Three more F-35 fighter jets landed in southern Israel on Sunday, the army announced, giving Israel at least a dozen of the state-of-the-art stealth aircraft.
The F-35 jets, known in Israel by their Hebrew name, the “Adir,” meaning mighty or great, arrived at the Israeli Air Forces’ Nevatim base, southeast of Beersheba, on Sunday afternoon.
The stealth fighters joined the nine others that make up the IAF’s Golden Eagle Squadron.
“In a short while, the aircraft will begin taking part in the IAF’s operational activity,” the air force said.
Israel began receiving the fifth-generation F-35 stealth fighter from the United States in December 2016. The aircraft were declared operational approximately a year later.
Last month, the head of the air force revealed that Israel had used the fighter jets operationally, which the IDF said made it the first military do so.
Israel has, for now, agreed to purchase 50 F-35 fighters in total from the United States, which are scheduled to be delivered in installments of twos and threes by 2024.
On May 22, IAF commander Amikam Norkin revealed that the F-35 fighter jet conducted airstrikes on at least two occasions.
“The Israeli Air Force has twice carried out strikes with the F-35, on two different fronts,” Norkin told a conference of air force chiefs visiting Israel from around the world.

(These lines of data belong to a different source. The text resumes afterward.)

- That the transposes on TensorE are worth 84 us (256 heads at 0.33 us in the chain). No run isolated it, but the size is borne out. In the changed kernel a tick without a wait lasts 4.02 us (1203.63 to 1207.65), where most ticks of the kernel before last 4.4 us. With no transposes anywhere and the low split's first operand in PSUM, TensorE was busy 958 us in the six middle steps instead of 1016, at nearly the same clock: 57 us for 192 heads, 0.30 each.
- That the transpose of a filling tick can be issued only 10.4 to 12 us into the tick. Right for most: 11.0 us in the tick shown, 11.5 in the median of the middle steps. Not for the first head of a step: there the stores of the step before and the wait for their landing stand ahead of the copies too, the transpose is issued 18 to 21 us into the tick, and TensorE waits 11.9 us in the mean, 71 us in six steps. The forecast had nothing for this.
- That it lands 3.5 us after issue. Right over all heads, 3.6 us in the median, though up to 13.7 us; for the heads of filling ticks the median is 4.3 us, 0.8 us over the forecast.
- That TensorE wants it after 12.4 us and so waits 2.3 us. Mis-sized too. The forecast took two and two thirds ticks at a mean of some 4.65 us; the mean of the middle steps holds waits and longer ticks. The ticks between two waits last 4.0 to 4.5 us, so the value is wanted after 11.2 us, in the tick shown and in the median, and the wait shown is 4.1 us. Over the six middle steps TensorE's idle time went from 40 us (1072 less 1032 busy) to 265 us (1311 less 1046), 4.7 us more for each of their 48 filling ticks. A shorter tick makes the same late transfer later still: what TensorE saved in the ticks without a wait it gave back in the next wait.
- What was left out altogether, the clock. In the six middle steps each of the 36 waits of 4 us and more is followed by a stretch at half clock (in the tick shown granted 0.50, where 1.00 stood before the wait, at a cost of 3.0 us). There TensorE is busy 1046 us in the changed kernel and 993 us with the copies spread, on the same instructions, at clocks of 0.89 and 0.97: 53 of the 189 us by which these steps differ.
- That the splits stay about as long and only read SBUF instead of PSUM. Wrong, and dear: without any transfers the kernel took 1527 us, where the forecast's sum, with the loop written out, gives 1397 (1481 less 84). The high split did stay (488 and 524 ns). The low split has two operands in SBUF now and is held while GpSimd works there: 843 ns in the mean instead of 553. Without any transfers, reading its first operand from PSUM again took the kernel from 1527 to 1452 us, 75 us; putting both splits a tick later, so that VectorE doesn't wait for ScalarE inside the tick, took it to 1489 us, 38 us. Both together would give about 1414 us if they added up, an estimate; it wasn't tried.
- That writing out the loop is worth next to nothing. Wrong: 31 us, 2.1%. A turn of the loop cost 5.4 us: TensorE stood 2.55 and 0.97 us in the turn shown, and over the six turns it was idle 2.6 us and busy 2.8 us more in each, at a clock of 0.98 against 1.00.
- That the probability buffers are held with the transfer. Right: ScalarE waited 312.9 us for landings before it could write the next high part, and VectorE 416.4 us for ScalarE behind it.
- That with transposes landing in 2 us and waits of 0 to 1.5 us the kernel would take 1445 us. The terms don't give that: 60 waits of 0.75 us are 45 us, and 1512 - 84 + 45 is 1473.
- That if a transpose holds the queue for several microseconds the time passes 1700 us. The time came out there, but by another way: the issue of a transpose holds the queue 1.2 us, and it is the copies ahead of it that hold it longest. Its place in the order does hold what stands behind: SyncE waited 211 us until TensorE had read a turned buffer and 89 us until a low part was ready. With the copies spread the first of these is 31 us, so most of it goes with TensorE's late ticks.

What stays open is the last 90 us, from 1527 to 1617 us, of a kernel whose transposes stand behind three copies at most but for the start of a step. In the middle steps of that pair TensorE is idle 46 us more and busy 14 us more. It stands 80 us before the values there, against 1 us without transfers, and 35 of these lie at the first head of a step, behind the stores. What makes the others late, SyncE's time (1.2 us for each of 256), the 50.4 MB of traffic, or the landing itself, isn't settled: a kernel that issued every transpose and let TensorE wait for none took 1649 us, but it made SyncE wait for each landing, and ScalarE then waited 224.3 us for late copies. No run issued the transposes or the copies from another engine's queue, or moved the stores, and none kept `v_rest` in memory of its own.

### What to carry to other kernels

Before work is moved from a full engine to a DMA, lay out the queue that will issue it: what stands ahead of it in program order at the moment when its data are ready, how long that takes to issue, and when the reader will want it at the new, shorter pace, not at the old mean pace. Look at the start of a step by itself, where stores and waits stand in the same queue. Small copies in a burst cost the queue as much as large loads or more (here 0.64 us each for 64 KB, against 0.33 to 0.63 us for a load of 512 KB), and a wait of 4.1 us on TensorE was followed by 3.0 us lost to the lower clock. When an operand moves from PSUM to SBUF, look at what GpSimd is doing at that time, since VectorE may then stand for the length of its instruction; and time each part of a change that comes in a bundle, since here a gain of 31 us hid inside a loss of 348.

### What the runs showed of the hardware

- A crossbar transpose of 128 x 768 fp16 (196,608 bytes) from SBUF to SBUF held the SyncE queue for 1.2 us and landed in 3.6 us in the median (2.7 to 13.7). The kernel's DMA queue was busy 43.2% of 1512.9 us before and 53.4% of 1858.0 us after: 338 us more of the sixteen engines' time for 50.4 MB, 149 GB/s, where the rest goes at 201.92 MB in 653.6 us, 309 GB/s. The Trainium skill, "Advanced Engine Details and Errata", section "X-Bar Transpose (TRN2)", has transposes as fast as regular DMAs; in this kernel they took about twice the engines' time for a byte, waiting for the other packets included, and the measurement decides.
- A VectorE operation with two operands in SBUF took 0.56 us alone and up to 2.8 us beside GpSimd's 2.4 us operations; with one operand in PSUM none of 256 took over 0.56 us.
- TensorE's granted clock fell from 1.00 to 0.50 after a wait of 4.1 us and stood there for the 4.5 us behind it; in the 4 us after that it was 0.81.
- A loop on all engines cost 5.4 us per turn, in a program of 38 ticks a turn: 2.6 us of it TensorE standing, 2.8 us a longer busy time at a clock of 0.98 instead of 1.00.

“I think that we are the first to attack with an F-35 in the Middle East — I’m not sure about other areas,” he said.
The Israeli military later went further, saying that this was the first operational use of the fighter jet in the world, not only in the Middle East.
The air force chief did not specify when those two attacks took place, but said the F-35 did not carry out strikes during Israel’s massive bombardment of Iranian targets in Syria on May 10.
The fifth-generation F-35 fighter jet has been lauded as a “game-changer” by the Israeli military, not only for its offensive and stealth capabilities, but for its ability to connect its systems with other aircraft and form an information-sharing network.
Detractors, however, balked at the high price tag for the aircraft: approximately $100 million apiece. (The manufacturer, Lockheed Martin, says the cost is expected to go down as more countries purchase the F-35.)